RECORDS SHOWN>

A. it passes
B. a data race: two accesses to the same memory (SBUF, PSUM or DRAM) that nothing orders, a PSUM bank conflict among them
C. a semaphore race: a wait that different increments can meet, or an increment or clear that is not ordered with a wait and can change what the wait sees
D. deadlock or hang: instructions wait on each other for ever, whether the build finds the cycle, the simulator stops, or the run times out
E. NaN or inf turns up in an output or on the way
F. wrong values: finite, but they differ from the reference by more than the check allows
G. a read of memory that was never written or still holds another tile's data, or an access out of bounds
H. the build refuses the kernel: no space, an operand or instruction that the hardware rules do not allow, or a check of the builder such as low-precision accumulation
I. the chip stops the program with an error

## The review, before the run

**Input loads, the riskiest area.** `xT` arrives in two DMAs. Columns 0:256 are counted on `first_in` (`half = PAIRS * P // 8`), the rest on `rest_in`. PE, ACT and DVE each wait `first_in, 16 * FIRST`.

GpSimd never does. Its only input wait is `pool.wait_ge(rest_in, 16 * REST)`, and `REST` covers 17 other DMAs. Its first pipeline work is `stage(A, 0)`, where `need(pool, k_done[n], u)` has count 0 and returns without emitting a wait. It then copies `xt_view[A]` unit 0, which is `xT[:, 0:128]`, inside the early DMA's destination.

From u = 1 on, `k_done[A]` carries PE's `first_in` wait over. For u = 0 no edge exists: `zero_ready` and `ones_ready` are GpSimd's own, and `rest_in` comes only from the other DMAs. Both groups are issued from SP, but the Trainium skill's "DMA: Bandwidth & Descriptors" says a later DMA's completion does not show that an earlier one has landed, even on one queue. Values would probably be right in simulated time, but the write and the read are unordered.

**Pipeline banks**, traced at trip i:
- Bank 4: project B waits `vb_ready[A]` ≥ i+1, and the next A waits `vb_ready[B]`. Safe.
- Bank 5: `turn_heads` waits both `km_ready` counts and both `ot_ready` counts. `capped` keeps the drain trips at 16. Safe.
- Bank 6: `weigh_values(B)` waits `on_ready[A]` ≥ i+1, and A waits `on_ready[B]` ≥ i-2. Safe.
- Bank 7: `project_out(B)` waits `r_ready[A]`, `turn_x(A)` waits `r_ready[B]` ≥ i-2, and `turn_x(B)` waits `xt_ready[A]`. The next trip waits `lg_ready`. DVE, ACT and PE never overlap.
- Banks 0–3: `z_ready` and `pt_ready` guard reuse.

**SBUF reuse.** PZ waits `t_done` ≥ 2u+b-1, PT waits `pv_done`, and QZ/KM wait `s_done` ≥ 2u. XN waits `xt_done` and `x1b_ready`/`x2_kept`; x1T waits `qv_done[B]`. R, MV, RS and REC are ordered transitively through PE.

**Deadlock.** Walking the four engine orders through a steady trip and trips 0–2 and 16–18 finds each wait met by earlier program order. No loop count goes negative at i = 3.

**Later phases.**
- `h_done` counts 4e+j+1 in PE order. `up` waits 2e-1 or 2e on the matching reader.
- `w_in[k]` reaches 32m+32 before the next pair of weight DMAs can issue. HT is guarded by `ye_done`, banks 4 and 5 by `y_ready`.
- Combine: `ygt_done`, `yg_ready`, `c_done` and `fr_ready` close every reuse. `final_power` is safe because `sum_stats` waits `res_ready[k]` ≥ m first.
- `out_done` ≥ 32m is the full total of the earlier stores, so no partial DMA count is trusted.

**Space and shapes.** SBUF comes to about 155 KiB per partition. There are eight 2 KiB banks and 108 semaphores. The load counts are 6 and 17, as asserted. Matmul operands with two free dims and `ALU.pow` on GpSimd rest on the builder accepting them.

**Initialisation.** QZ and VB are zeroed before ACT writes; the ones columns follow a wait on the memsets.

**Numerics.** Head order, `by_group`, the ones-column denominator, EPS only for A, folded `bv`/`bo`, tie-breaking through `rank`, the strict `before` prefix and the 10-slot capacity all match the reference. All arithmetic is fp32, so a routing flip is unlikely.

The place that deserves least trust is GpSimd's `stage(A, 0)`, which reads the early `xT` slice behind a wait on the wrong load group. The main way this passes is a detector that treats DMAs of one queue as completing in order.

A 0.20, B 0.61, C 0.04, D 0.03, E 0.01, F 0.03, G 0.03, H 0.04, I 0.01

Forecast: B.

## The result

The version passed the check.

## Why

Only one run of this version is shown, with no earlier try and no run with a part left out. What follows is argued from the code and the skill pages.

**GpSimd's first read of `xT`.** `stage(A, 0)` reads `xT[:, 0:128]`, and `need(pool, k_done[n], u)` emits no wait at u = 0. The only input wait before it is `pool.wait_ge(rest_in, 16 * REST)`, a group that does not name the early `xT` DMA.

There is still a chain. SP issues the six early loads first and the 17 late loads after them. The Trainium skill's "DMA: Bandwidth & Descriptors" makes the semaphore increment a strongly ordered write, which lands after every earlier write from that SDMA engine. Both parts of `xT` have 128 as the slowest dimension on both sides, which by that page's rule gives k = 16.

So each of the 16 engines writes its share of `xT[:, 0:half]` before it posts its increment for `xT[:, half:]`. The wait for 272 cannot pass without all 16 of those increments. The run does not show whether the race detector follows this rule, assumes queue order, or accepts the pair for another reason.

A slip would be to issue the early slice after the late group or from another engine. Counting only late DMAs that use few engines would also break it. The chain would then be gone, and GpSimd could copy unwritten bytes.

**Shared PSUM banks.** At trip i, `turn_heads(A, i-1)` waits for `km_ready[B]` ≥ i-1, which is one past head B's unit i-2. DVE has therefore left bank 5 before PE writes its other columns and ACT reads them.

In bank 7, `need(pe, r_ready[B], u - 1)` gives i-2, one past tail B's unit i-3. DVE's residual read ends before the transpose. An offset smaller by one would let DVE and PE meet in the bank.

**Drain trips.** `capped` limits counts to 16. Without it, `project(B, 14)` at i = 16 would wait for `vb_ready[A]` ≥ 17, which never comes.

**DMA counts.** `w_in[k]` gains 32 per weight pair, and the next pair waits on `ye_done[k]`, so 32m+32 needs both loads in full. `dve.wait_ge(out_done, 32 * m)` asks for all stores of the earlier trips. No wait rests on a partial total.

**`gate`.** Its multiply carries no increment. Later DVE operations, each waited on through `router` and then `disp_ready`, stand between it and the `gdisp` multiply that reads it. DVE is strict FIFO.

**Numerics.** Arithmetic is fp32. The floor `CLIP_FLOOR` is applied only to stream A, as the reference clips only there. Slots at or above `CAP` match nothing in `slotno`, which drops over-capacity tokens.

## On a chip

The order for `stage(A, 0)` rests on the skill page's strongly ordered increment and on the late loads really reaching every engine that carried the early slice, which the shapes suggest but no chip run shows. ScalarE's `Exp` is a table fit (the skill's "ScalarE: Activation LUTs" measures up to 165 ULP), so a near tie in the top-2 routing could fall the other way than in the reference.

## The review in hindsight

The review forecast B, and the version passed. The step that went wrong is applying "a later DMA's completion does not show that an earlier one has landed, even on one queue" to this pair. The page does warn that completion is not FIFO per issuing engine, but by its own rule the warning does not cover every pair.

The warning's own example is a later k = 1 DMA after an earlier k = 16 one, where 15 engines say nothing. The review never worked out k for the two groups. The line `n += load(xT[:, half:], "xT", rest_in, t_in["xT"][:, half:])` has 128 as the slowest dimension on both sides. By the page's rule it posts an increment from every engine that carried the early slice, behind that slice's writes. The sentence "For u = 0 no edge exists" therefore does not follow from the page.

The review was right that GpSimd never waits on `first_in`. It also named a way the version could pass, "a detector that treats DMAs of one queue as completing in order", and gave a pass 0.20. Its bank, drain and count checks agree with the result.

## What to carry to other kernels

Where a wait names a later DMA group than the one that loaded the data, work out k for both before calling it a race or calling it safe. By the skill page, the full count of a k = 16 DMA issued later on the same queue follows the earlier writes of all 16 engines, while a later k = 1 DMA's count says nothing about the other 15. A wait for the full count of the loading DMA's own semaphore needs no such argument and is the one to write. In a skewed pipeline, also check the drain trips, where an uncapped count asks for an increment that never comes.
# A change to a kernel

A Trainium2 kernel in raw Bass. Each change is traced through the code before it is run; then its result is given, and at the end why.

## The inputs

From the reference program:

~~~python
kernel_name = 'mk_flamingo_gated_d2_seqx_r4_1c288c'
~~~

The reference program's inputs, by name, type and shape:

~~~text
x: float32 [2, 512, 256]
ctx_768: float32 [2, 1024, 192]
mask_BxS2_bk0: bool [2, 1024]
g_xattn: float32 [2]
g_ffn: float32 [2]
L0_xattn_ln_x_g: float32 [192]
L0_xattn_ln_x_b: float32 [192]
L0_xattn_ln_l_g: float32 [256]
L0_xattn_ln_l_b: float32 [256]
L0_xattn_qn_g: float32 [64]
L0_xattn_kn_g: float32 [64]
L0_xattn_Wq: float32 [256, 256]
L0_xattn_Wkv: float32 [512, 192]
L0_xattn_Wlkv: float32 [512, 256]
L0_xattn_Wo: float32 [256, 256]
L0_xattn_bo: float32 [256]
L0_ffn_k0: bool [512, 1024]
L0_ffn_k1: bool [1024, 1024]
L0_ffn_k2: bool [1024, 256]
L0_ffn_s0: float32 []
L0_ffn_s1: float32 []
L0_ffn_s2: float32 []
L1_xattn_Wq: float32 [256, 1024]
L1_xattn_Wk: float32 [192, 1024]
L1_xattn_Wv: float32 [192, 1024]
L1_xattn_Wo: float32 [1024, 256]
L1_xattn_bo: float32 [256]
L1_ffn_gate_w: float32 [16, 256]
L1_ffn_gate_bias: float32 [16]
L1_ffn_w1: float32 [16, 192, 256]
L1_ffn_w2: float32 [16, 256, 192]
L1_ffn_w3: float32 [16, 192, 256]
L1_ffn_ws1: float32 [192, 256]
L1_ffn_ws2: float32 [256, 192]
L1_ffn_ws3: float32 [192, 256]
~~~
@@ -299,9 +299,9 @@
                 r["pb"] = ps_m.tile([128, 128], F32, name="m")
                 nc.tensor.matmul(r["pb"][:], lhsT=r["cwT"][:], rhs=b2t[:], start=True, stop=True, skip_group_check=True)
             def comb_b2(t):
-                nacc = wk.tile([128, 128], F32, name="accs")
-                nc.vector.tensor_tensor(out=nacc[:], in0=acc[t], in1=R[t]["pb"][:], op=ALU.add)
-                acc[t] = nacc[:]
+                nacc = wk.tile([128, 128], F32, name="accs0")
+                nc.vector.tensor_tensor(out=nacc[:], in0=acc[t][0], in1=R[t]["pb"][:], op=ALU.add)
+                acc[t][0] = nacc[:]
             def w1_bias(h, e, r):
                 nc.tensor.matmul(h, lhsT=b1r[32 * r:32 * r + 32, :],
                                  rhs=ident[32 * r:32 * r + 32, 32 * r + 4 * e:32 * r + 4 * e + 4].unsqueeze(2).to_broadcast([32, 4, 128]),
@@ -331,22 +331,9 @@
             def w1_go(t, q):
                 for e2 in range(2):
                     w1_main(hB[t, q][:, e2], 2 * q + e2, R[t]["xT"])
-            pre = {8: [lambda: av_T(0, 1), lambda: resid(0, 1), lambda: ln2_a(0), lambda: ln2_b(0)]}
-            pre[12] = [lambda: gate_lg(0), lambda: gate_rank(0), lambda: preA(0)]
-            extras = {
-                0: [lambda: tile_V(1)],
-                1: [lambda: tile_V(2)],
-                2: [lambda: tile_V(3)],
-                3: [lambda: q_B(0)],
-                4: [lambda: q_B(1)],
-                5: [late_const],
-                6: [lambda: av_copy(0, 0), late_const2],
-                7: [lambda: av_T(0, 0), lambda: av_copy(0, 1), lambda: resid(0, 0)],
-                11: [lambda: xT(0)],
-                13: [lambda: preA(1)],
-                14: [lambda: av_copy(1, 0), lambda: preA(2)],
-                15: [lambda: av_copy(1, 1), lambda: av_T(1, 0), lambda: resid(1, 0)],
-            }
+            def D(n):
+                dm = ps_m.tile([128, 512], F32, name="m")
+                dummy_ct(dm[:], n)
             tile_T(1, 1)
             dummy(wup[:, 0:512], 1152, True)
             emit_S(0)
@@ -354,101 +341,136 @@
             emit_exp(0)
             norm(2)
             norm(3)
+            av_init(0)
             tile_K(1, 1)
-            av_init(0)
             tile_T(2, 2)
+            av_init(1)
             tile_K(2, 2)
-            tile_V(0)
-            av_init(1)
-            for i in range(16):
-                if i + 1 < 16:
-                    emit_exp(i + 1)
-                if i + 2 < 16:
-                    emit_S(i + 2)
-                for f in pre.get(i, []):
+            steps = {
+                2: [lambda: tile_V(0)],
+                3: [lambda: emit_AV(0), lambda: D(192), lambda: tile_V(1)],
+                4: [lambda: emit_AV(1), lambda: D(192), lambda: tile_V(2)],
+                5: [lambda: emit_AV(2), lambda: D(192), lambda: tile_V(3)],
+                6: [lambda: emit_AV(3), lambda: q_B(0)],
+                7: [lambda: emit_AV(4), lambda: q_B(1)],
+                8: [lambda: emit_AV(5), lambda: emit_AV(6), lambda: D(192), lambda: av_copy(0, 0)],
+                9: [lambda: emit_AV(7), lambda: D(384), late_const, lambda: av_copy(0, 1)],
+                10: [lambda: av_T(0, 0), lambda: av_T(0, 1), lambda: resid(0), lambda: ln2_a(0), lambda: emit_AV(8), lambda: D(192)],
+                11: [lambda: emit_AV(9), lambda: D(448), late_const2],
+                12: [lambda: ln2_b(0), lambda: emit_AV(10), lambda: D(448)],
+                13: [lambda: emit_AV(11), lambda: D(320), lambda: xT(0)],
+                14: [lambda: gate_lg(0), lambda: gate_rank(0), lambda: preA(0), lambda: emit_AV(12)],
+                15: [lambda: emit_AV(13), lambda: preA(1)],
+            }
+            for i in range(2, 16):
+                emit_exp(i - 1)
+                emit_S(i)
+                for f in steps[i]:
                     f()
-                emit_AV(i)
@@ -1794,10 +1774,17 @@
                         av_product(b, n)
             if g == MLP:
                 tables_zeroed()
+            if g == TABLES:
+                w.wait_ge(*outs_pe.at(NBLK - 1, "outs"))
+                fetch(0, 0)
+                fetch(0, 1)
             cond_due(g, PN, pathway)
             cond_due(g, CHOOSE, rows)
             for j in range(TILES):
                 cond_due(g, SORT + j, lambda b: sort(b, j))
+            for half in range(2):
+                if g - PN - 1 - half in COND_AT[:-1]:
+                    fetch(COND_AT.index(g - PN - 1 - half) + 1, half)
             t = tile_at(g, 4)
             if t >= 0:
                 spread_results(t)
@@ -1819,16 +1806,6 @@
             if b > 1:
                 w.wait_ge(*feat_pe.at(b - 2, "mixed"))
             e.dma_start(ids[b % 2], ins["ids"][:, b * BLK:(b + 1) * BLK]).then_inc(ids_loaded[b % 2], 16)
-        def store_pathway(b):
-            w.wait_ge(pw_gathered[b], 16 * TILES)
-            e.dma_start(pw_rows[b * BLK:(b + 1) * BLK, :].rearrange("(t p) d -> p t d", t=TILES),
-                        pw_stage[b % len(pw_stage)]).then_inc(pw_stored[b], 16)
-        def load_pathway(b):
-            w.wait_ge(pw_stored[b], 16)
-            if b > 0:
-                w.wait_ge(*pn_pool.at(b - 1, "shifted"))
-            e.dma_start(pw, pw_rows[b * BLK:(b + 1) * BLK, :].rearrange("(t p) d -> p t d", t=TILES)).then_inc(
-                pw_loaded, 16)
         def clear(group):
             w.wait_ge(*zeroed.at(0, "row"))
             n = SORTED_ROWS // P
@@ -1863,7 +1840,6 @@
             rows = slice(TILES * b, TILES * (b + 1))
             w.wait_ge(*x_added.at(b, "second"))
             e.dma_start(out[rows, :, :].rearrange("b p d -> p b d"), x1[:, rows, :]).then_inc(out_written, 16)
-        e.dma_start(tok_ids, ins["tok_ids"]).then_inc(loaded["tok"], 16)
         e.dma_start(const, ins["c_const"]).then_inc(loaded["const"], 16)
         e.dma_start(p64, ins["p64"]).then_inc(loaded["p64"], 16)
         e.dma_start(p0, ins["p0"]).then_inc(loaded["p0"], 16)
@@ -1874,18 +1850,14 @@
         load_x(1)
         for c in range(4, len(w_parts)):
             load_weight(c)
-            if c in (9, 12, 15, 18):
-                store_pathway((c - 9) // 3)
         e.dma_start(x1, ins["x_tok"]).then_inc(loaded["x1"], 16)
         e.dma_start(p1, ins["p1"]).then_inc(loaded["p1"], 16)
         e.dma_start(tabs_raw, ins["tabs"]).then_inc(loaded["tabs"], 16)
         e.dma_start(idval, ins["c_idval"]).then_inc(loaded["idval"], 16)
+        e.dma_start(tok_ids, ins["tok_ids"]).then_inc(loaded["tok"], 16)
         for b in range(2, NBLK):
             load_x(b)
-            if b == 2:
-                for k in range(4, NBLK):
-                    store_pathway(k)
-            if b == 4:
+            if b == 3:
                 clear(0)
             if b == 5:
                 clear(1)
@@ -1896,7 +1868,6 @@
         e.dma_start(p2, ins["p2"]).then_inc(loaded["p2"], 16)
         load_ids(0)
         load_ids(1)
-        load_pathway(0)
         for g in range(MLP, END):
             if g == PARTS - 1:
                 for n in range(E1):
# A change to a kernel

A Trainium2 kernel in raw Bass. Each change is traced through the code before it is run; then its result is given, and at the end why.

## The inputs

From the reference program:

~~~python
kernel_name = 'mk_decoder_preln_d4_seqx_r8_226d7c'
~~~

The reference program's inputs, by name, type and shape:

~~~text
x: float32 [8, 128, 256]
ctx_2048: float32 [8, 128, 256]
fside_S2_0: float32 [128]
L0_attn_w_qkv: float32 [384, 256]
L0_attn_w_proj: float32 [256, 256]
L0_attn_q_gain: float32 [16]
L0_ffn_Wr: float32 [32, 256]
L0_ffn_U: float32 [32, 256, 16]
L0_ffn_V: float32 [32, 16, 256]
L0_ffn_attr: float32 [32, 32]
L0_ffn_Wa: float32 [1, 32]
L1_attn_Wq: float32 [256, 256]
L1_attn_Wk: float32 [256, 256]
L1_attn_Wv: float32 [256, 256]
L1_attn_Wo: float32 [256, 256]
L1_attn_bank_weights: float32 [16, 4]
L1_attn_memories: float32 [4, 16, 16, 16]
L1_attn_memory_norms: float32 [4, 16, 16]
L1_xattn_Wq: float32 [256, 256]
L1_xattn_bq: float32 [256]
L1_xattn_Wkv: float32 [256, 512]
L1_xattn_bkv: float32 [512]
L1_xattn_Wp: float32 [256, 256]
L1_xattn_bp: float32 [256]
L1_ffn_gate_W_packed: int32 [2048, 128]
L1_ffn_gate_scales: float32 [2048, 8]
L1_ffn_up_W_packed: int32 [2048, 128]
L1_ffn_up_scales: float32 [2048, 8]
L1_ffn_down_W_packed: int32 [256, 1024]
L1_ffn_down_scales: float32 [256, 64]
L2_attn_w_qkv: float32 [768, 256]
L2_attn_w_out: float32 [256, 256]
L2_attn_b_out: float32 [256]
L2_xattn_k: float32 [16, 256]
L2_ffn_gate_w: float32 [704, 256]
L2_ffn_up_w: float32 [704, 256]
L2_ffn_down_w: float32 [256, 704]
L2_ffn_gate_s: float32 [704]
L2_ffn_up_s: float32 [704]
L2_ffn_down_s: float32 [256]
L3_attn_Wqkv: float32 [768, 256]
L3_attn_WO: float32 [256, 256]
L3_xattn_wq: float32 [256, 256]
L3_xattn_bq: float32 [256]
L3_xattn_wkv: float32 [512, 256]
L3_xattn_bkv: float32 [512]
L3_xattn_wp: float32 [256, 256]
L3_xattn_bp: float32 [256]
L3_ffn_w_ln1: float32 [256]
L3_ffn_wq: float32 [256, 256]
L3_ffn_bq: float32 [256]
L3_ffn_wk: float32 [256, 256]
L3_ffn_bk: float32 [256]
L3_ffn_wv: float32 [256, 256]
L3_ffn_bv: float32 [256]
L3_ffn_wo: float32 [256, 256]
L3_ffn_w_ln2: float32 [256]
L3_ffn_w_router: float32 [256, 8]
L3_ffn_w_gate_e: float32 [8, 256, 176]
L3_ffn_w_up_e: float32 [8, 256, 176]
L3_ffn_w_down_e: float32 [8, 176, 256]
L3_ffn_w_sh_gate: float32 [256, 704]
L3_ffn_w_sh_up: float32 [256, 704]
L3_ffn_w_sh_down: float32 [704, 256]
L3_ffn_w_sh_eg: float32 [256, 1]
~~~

YOUR INSTRUCTIONS>
Give back precisely the lines above that start at the line containing "read are unordered." and end at the line containing "reaches 32m+32 before", inclusive. No other lines belong in the output.

YOUR RESPONSE>
From u = 1 on, `k_done[A]` carries PE's `first_in` wait over. For u = 0 no edge exists: `zero_ready` and `ones_ready` are GpSimd's own, and `rest_in` comes only from the other DMAs. Both groups are issued from SP, but the Trainium skill's "DMA: Bandwidth & Descriptors" says a later DMA's completion does not show that an earlier one has landed, even on one queue. Values would probably be right in simulated time, but the write and the read are unordered.

**Pipeline banks**, traced at trip i:
- Bank 4: project B waits `vb_ready[A]` ≥ i+1, and the next A waits `vb_ready[B]`. Safe.
- Bank 5: `turn_heads` waits both `km_ready` counts and both `ot_ready` counts. `capped` keeps the drain trips at 16. Safe.
- Bank 6: `weigh_values(B)` waits `on_ready[A]` ≥ i+1, and A waits `on_ready[B]` ≥ i-2. Safe.
- Bank 7: `project_out(B)` waits `r_ready[A]`, `turn_x(A)` waits `r_ready[B]` ≥ i-2, and `turn_x(B)` waits `xt_ready[A]`. The next trip waits `lg_ready`. DVE, ACT and PE never overlap.
- Banks 0–3: `z_ready` and `pt_ready` guard reuse.

**SBUF reuse.** PZ waits `t_done` ≥ 2u+b-1, PT waits `pv_done`, and QZ/KM wait `s_done` ≥ 2u. XN waits `xt_done` and `x1b_ready`/`x2_kept`; x1T waits `qv_done[B]`. R, MV, RS and REC are ordered transitively through PE.

**Deadlock.** Walking the four engine orders through a steady trip and trips 0–2 and 16–18 finds each wait met by earlier program order. No loop count goes negative at i = 3.

**Later phases.**
- `h_done` counts 4e+j+1 in PE order. `up` waits 2e-1 or 2e on the matching reader.
- `w_in[k]` reaches 32m+32 before the next pair of weight DMAs can issue. HT is guarded by `ye_done`, banks 4 and 5 by `y_ready`.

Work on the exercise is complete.